Supplied data:
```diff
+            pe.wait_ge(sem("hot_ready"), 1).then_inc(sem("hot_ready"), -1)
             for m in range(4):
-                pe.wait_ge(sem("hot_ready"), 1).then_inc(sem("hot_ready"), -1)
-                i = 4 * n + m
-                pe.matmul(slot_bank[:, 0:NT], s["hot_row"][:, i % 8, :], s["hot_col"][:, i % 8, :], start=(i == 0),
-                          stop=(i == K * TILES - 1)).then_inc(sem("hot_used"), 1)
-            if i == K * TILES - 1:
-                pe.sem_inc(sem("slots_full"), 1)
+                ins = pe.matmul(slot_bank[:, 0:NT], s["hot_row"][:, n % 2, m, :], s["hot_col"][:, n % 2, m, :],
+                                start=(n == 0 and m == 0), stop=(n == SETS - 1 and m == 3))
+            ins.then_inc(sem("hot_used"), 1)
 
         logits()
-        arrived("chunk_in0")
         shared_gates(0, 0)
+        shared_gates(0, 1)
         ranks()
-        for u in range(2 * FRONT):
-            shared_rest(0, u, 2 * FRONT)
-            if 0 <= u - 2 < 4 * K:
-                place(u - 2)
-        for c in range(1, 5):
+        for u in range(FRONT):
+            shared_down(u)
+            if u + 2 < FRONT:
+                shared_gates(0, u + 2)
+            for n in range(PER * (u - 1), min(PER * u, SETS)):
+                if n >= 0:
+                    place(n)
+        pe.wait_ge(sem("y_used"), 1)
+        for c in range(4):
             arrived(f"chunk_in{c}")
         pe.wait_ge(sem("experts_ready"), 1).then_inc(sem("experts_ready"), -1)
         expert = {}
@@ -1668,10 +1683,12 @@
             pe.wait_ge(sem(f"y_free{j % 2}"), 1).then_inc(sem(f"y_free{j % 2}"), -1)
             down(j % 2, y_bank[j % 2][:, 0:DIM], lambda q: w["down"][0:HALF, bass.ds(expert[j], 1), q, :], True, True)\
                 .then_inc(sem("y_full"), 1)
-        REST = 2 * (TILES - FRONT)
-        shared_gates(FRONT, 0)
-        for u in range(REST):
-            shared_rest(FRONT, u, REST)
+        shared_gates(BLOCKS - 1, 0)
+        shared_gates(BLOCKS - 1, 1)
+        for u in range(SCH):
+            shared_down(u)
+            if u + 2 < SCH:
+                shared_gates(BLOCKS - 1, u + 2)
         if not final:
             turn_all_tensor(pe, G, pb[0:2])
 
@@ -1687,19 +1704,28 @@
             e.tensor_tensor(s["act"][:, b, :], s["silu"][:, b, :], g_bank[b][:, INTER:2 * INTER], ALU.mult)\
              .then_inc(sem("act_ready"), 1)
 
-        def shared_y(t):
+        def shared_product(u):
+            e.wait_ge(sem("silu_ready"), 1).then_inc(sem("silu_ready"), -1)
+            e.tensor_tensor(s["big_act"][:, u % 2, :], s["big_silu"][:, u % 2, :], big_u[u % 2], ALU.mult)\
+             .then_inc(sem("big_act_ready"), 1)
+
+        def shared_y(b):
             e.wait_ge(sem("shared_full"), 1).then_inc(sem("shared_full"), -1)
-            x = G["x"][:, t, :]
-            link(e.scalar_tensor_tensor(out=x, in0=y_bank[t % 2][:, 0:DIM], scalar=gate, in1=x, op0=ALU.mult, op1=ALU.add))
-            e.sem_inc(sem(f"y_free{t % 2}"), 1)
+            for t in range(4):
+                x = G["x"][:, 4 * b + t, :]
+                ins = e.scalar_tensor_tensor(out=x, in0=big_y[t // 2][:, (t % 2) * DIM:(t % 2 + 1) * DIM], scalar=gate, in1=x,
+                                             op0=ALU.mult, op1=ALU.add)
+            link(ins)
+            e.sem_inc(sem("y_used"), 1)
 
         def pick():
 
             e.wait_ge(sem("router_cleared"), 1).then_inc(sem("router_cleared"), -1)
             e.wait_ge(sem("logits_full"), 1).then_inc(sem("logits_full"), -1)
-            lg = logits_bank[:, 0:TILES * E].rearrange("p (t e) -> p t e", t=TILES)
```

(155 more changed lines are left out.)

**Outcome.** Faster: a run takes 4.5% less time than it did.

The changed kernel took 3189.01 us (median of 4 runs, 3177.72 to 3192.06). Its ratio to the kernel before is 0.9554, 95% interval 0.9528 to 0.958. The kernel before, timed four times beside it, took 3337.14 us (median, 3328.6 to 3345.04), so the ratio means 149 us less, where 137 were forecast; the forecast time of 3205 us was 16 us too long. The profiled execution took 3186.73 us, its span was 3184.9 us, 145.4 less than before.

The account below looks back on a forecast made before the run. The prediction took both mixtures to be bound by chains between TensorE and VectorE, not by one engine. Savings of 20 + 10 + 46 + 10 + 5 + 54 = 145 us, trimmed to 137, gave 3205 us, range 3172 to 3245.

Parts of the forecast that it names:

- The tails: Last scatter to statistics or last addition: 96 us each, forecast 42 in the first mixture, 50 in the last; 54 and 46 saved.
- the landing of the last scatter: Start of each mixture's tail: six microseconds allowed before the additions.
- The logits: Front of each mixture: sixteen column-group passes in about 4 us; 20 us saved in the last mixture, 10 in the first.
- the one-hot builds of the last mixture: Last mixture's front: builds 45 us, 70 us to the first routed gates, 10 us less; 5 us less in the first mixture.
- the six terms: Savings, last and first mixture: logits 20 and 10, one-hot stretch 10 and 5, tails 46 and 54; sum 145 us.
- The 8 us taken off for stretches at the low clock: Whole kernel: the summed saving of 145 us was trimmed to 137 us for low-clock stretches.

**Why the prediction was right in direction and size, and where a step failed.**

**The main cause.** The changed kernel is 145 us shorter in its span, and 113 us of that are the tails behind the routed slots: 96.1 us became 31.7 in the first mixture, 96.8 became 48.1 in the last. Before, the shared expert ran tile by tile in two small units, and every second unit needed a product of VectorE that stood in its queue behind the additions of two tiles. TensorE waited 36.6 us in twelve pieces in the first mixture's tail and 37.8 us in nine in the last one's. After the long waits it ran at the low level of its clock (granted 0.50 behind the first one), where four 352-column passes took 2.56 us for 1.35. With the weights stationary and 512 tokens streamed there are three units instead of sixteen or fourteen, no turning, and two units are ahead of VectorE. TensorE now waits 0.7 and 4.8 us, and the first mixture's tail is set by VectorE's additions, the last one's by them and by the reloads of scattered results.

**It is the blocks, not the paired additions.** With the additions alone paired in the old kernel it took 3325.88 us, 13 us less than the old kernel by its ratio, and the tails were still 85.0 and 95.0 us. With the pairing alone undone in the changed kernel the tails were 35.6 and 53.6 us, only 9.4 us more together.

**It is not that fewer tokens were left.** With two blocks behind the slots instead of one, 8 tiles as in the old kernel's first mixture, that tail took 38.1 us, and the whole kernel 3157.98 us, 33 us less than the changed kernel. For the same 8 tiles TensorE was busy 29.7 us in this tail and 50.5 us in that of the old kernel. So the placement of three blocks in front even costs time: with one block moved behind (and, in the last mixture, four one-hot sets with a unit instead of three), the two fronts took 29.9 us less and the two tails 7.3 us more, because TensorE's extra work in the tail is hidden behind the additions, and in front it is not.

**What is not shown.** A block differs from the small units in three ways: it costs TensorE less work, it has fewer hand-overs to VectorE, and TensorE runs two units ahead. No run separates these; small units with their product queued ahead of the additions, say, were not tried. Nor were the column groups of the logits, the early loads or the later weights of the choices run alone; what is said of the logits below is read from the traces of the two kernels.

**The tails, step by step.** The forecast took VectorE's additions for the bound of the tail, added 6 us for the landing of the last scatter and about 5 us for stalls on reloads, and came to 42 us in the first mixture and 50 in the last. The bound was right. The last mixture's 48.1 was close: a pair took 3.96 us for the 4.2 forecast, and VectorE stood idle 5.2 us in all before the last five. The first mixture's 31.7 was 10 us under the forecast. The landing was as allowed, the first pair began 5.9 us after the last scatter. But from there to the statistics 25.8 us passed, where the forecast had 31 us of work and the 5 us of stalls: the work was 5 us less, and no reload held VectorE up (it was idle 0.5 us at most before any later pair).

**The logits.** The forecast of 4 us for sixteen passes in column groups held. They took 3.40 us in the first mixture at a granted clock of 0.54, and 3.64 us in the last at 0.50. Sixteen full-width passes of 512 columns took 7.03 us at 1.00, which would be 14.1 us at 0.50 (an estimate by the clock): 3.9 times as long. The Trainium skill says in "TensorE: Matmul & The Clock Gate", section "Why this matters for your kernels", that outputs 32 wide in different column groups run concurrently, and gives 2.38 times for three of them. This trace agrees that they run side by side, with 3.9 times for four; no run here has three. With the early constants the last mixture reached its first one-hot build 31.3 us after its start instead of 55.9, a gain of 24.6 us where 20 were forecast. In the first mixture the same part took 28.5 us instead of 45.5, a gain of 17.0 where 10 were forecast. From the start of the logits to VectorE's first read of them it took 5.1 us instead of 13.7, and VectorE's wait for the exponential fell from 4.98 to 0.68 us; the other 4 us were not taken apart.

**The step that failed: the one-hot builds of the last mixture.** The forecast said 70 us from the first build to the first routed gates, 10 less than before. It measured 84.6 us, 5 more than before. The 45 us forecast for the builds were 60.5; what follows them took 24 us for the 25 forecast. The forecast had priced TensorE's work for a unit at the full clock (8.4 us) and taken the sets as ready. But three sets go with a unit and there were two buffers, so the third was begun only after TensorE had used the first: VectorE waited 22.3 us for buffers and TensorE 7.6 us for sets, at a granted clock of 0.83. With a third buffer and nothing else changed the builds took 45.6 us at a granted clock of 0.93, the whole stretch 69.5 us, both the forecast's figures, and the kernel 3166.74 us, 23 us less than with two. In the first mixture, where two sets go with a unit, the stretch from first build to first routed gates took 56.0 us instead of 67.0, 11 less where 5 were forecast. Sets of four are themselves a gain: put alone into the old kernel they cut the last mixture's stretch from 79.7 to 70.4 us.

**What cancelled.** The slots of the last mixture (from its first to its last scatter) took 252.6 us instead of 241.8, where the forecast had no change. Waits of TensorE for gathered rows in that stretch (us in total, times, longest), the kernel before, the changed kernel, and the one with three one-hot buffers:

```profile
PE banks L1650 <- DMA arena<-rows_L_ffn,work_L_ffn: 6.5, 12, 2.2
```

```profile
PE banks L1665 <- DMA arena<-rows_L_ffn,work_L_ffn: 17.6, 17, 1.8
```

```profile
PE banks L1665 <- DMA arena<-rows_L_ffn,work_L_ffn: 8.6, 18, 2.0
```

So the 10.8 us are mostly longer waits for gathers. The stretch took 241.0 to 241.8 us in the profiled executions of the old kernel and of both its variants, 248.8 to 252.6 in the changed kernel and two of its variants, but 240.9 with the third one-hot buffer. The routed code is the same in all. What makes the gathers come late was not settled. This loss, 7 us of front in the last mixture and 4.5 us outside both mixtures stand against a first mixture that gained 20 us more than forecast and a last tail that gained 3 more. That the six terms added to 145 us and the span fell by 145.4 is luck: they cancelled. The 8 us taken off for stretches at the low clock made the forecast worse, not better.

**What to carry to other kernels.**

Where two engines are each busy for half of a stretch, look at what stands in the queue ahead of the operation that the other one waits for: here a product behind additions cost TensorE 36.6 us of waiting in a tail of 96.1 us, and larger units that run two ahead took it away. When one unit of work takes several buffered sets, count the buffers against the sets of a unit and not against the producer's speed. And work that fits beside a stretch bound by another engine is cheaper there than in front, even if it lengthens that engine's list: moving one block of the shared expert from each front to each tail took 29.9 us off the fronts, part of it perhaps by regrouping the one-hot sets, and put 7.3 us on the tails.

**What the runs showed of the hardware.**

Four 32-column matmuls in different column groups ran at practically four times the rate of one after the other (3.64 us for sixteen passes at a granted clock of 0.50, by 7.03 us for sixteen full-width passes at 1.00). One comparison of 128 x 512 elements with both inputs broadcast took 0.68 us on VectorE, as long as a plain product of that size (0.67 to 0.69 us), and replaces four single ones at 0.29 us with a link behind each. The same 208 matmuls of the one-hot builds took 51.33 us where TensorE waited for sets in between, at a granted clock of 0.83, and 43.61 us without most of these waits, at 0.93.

Directions: From the listing above, return the lines starting at the one with "front it is not." and ending at the one with "the two kernels.", both kept, exactly as they appear and nothing more.

Written answer:
**It is not that fewer tokens were left.** With two blocks behind the slots instead of one, 8 tiles as in the old kernel's first mixture, that tail took 38.1 us, and the whole kernel 3157.98 us, 33 us less than the changed kernel. For the same 8 tiles TensorE was busy 29.7 us in this tail and 50.5 us in that of the old kernel. So the placement of three blocks in front even costs time: with one block moved behind (and, in the last mixture, four one-hot sets with a unit instead of three), the two fronts took 29.9 us less and the two tails 7.3 us more, because TensorE's extra work in the tail is hidden behind the additions, and in front it is not.

**What is not shown.** A block differs from the small units in three ways: it costs TensorE less work, it has fewer hand-overs to VectorE, and TensorE runs two units ahead. No run separates these; small units with their product queued ahead of the additions, say, were not tried. Nor were the column groups of the logits, the early loads or the later weights of the choices run alone; what is said of the logits below is read from the traces of the two kernels.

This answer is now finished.